I try to tell kids these days about that age when we felt priveleged to have the opportunity to carefully type in programs by hand. Now, as I was a power user, I of course was able to subsequently back up my code using a tape player interfaced to my TI-99/4A through a process known as mod/demod, a.k.a. fairy mushroom kingdom magic. But some of these poor bastards would actually re-type the program whenever they wanted to run it, and they will of course claim to be the harder core crowd. I salute them, though not necessarily with all of my fingers.
I say bah to all of you. Because in System Shock you could play a mini-version of Wing Commander on your in-game PDA. Crouched in a dark corner, hot-barrelled assault rifle across your lap, playing Wing Commander on the tiny display in the corner.
I think my first game was probably a pirated copy of Karateka, we used to play that alot. But my first real game was Bard’s Tale, now that was some hardcore vicious game design. The game didn’t even pretend to be nice to you, it was pure ironman, you had to make your own backups of your characters because dead was dead. How we ever won that game I’ll never know. Wait, yes I do. Too much free time and lots of graph paper.

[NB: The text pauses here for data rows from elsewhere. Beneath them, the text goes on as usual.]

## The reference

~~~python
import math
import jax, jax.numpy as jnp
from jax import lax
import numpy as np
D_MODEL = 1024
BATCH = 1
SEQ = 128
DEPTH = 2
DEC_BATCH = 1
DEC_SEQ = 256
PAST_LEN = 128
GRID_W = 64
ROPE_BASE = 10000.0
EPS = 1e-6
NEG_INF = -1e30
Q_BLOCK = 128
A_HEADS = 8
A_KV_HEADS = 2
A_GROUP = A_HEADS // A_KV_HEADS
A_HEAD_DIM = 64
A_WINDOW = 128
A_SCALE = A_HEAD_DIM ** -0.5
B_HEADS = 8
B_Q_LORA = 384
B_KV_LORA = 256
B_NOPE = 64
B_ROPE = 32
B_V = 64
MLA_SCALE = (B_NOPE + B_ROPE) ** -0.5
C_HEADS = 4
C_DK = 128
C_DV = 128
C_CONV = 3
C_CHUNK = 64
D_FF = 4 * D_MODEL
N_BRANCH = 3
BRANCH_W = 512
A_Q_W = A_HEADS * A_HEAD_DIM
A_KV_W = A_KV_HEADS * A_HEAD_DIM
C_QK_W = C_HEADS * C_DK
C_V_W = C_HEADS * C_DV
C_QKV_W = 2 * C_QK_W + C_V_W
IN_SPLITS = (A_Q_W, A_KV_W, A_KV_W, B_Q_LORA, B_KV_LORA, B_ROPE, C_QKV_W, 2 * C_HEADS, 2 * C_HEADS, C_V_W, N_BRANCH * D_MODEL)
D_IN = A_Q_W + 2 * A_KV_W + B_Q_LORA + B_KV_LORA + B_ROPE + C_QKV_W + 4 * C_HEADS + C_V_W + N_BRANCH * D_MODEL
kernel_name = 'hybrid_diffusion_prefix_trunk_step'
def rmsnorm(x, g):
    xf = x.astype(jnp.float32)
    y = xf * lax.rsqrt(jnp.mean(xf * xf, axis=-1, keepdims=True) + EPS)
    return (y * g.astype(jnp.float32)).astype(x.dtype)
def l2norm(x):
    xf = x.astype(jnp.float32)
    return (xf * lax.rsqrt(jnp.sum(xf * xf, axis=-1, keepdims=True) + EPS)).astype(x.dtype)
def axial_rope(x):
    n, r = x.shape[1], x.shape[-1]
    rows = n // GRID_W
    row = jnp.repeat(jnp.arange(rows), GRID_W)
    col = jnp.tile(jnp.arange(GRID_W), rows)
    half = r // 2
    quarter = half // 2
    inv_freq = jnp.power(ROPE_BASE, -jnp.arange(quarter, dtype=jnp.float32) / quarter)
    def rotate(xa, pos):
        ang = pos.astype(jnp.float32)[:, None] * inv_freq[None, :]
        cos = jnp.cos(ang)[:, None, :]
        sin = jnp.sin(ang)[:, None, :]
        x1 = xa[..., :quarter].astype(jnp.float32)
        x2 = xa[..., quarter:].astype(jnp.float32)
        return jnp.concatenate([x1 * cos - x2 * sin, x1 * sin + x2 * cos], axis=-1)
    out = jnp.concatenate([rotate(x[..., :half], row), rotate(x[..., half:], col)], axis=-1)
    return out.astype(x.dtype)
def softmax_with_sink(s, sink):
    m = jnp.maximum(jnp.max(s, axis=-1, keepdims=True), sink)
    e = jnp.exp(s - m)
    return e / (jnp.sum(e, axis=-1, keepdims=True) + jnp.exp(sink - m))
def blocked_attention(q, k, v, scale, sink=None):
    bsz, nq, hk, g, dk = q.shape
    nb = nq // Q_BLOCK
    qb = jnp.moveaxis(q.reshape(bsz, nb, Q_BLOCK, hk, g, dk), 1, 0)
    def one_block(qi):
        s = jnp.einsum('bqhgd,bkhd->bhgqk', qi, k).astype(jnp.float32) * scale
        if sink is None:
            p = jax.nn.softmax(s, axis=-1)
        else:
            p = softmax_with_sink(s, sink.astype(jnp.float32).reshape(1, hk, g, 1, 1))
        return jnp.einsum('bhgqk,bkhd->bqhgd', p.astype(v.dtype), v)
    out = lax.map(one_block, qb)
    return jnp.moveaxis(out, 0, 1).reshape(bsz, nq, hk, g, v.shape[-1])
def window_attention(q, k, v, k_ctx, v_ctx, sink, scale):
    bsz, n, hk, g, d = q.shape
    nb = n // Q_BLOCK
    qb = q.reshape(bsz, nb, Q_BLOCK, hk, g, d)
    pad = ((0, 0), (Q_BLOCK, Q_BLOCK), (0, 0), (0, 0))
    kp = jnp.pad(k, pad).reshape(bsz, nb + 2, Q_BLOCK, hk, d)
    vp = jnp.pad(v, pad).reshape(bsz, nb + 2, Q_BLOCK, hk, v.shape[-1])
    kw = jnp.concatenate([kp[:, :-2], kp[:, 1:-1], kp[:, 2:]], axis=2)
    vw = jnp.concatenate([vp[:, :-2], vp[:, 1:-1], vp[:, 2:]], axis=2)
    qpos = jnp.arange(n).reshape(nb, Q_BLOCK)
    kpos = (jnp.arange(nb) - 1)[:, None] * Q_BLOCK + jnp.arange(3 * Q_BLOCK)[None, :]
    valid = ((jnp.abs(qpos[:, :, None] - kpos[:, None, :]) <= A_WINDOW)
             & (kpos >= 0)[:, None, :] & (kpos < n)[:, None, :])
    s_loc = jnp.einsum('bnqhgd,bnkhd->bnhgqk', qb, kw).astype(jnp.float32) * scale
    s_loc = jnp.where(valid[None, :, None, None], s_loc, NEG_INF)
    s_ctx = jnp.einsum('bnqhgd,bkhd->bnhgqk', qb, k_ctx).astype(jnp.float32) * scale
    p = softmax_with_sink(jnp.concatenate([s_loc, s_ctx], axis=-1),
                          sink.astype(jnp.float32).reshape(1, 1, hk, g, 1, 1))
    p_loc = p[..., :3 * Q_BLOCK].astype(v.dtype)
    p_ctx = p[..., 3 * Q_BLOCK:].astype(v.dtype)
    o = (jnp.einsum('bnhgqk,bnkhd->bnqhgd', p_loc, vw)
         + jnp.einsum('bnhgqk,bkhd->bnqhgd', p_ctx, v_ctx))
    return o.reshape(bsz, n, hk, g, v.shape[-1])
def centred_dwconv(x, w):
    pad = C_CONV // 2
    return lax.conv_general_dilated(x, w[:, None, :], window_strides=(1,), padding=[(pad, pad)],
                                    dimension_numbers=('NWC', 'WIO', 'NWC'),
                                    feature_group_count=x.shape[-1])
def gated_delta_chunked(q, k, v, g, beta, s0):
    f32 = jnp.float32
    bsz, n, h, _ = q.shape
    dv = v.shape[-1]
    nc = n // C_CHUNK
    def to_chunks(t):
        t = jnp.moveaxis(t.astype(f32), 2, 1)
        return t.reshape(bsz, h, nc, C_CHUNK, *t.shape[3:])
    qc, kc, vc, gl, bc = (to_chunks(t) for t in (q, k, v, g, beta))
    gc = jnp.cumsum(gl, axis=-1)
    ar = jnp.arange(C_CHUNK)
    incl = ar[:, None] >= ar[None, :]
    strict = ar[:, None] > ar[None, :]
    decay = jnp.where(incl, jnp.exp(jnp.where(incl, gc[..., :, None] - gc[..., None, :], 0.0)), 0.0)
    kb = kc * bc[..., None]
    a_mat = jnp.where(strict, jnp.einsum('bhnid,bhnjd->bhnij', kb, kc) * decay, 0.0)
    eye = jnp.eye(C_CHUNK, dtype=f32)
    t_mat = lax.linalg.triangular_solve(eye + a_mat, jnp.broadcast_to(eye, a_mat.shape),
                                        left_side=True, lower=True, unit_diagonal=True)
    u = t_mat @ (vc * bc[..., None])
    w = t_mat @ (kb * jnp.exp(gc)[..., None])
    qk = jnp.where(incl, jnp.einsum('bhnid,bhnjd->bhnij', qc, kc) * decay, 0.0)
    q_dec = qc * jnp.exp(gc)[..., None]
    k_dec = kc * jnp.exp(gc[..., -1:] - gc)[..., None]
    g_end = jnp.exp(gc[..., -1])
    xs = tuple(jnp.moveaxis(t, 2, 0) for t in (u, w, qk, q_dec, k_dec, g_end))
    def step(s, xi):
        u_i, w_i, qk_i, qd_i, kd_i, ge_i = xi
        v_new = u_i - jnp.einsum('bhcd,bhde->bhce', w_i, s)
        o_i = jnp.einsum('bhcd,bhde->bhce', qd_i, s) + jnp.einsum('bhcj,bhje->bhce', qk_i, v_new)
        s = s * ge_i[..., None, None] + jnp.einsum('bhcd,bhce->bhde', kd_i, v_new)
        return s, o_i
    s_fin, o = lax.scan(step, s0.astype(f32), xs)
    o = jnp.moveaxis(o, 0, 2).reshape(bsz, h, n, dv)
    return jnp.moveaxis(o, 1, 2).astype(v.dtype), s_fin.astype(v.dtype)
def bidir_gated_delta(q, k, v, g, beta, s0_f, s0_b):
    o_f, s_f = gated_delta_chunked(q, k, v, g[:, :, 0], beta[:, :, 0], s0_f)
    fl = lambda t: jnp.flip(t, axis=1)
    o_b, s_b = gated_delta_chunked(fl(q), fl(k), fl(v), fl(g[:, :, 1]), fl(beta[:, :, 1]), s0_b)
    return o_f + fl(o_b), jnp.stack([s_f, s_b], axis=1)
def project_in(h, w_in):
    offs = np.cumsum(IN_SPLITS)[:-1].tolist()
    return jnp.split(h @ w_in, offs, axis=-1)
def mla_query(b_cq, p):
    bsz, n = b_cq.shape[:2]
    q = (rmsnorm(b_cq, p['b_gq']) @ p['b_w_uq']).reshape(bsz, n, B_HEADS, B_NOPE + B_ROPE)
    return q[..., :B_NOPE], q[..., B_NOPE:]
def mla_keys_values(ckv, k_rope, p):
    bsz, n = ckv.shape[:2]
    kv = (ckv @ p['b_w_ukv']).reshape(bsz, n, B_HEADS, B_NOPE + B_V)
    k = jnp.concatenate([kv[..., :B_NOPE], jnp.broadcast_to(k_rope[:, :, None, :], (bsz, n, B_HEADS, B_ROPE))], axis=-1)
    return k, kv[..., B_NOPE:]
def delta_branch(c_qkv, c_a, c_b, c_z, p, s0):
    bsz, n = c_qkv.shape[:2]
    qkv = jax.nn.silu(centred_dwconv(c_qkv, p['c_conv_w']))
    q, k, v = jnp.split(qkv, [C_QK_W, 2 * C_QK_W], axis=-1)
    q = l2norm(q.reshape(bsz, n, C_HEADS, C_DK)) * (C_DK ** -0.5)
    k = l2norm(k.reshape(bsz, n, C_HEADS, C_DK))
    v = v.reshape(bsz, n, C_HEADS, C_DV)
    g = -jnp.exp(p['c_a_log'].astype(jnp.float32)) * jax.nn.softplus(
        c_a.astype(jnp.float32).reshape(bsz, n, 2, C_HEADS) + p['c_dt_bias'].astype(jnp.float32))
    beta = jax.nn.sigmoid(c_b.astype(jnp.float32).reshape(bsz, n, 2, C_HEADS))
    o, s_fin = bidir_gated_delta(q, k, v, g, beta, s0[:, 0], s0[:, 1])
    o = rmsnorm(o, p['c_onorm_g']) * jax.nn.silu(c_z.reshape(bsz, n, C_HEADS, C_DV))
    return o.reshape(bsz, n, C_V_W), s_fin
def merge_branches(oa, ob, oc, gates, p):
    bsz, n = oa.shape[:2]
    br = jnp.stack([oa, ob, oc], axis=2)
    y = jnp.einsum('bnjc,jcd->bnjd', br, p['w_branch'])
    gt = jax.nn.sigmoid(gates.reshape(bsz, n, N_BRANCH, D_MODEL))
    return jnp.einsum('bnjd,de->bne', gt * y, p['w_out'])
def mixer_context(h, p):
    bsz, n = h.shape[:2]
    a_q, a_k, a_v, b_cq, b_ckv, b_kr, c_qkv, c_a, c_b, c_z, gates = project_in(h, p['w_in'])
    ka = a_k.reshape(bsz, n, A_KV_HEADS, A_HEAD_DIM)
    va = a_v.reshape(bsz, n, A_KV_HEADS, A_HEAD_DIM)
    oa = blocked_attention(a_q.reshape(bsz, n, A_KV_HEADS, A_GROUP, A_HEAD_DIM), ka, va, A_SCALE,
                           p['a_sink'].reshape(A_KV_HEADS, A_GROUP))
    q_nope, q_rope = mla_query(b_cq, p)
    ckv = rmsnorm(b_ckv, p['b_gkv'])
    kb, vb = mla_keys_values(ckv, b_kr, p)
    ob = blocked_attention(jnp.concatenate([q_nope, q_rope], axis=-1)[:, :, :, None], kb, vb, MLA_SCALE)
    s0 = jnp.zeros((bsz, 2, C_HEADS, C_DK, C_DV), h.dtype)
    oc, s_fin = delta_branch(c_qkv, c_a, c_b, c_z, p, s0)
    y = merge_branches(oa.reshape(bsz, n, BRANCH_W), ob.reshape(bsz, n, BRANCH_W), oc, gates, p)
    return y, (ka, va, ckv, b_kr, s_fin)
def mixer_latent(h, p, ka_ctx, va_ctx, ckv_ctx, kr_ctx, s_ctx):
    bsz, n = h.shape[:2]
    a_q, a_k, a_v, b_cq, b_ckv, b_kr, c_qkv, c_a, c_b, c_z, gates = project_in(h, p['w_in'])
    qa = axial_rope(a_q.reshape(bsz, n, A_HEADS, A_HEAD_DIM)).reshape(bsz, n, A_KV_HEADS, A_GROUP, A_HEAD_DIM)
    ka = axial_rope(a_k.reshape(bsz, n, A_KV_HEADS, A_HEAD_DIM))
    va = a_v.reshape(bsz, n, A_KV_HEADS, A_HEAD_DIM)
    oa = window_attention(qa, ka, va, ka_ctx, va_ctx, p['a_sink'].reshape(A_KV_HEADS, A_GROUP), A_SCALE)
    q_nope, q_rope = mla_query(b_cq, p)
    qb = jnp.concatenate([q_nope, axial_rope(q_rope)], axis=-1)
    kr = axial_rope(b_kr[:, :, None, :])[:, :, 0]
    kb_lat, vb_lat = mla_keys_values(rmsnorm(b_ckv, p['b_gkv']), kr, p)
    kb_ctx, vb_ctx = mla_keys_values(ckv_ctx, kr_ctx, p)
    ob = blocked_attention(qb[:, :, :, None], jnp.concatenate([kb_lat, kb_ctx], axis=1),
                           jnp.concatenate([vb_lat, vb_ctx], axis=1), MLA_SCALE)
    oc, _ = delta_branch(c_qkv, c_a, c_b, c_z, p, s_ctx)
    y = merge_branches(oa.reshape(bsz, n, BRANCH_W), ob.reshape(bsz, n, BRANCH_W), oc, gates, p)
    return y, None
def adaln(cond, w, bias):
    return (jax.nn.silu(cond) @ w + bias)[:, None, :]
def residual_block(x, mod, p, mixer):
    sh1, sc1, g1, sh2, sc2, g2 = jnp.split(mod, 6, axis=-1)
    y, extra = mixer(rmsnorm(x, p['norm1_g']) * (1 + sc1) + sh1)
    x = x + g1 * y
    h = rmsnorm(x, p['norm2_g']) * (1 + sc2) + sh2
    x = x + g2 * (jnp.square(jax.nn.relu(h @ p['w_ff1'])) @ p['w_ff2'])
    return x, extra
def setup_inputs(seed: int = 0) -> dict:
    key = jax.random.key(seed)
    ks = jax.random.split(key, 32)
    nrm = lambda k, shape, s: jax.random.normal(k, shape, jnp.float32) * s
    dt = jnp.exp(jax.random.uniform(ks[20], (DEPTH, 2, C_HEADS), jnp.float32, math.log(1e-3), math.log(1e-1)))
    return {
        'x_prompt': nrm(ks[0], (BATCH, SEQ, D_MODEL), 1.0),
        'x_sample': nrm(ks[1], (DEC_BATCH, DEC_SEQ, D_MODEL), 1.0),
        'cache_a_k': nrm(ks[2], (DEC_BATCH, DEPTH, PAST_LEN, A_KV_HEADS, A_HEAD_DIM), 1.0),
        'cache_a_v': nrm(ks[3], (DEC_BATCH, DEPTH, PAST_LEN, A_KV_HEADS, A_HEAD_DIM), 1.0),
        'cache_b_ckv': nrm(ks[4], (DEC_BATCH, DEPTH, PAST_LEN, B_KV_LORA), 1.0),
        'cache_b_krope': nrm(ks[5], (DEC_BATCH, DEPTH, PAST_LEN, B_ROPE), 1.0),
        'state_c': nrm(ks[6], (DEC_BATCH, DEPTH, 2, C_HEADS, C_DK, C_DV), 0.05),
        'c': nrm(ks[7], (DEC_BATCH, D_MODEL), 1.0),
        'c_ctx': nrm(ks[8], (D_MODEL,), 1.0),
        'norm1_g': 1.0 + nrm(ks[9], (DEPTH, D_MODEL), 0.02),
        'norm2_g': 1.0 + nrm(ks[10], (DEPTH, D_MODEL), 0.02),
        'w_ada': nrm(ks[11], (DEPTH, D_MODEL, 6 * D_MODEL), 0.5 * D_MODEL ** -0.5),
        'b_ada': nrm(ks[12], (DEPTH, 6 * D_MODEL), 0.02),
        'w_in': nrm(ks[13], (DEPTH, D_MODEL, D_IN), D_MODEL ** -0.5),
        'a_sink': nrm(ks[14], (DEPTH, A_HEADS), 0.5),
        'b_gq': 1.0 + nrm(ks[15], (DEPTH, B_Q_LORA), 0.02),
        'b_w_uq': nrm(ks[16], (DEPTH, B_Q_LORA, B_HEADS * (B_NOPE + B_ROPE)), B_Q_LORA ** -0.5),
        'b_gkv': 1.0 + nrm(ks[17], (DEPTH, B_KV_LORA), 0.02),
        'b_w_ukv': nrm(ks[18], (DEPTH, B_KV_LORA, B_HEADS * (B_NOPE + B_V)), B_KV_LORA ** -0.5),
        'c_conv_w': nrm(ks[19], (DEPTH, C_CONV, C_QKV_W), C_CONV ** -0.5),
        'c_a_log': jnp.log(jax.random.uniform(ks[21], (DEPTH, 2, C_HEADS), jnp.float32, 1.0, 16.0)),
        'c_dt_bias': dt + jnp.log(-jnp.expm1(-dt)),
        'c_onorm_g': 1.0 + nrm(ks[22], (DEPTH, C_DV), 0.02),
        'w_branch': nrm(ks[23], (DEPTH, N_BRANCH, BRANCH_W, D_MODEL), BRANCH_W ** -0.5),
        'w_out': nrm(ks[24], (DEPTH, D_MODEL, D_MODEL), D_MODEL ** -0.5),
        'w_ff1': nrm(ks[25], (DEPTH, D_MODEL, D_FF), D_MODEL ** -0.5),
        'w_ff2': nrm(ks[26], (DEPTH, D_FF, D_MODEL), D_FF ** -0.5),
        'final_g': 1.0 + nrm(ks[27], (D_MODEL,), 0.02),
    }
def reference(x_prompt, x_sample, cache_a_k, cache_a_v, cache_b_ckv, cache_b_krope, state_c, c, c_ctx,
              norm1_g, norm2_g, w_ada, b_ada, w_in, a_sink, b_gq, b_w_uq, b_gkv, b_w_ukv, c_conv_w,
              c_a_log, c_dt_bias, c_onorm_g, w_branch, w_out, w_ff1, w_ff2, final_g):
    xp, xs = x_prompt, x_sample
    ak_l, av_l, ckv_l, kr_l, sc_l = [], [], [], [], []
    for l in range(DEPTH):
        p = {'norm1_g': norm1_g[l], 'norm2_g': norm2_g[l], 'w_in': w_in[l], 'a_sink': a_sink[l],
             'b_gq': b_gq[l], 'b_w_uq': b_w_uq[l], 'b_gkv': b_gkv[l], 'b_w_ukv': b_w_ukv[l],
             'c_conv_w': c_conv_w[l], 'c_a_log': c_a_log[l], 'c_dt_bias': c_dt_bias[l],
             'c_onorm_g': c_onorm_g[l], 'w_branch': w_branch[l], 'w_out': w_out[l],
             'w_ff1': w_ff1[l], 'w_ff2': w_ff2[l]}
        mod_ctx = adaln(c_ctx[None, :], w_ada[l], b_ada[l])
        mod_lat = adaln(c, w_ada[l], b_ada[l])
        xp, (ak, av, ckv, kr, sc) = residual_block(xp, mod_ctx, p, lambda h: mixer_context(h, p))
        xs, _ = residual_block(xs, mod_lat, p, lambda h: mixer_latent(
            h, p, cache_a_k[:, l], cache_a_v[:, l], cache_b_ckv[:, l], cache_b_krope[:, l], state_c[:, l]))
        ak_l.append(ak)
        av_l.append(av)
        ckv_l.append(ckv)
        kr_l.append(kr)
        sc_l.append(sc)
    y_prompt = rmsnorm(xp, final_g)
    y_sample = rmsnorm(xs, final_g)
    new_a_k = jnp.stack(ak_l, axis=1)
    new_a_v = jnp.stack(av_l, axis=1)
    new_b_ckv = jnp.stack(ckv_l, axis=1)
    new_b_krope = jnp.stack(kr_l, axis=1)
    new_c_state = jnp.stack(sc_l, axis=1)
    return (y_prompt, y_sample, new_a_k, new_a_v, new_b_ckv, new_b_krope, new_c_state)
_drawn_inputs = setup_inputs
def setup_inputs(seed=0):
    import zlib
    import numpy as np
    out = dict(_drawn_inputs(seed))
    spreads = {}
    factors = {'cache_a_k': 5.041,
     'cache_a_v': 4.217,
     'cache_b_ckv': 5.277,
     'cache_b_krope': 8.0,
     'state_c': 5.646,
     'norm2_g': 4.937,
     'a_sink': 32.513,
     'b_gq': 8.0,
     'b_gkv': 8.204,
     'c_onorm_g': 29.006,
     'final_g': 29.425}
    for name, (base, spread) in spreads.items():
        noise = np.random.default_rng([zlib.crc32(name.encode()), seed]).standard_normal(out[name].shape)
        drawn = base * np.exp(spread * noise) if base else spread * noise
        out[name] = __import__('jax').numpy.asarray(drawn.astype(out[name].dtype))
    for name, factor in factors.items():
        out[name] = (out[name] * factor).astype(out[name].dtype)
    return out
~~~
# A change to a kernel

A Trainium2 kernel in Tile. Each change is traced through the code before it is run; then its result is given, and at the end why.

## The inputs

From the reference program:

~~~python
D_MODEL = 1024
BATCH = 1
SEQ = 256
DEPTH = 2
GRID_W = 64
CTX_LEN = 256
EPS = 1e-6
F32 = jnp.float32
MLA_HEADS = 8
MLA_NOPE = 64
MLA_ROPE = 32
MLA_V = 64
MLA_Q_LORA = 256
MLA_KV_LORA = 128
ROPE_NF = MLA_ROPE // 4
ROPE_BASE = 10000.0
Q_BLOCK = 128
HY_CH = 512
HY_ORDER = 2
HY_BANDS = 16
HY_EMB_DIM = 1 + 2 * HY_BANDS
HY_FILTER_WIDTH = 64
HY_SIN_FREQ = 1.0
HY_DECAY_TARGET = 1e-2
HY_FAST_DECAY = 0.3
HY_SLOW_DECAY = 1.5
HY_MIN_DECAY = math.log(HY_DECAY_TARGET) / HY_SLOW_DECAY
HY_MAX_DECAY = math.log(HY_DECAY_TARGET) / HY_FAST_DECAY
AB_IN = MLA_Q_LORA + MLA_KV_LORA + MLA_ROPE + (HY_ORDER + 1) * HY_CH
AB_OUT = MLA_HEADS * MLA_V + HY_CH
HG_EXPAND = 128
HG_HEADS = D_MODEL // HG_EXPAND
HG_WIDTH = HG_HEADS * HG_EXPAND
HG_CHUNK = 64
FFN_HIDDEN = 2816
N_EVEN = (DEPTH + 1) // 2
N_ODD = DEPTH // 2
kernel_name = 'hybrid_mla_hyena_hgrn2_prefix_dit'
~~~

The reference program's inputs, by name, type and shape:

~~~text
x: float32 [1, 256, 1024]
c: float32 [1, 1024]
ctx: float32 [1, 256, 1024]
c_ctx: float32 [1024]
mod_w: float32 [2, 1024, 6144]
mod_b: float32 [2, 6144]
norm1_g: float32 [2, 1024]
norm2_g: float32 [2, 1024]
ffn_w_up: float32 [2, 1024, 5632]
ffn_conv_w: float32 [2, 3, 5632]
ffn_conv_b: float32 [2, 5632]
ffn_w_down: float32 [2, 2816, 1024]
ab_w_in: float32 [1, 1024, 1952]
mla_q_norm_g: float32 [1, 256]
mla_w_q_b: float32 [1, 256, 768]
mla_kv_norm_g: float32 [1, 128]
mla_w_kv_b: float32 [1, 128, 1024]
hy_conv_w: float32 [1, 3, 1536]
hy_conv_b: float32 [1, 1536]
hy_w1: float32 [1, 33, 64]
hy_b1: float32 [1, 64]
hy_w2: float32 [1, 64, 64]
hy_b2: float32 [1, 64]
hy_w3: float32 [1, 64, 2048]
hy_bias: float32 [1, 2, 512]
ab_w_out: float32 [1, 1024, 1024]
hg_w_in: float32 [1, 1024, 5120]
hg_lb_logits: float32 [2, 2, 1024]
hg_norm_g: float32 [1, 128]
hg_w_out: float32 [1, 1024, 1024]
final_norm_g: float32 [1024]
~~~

The thing is I still have these old games in boxes stored away. Sometimes they come out to play again. I recently picked up a $1 replacement at Goodwill of my damaged Return To Zork. The Zork games were some of my favorite. Sim City, Outpost, Grim Fandango, Entomorph, Lighthouse, Myst, Doom, Kings Quest, 7th Guest, The Journeyman Project, Oblivion, Kingdom O’ Magic, Dungeon Keeper, and many others. Phantasmogoria was the first break from child safe software that Sierra released. They all are graphical and could be a configuration nightmare. Many were the cause of new hardware installations.
Disks? Forget disks. I played Telengard and Flight Simulator from tape. You remember? Type in the command to load, go eat breakfast, flip the tape, go shower, ready to play! (provided there were no errors and you didn’t have to start the process all over again.)
Boy do I ever remember that. That’s some hard core gaming right there. We need to bring that back
Eh, I’ve got a 6-month subscription to Gametap (which I intend to cancel when it’s up) and would prefer to “muck around with DOSBox.” I’ve never had a problem playing a game in DOSBox and that includes some of the classically difficult to run DOS games like Wing Commander Privateer.
I loved Droll on the Apple II. Spent a long time pulling and pushing in the touch typeing tutor cartridge on my TI-99/4a to make the screen do funky things. I still have the TI and casette recorder in the basement…alas, I don’t think I have a TV I can plug it into anymore.
And remember the anxious expection after installing Wing Commander while it computed the graphics?
I still remember being seriously wierded out when playing Doom (freeware) for the first time.
Ahh yes Spend several hours or days typing it in, then read through the code 7 or 8 more times trying to figure out why it didn’t work at all. The finally giving up all pissed off.
Then finally when the next month’s issue came out, in the corrections section it said
“We inadvertantly left lines 3400-3500 out of Super-Hyper-Dragon-Byke last month , the following lines need to be added…” :mad:
I think I became a programmer in the first place trying to figure out what the code always needed to work.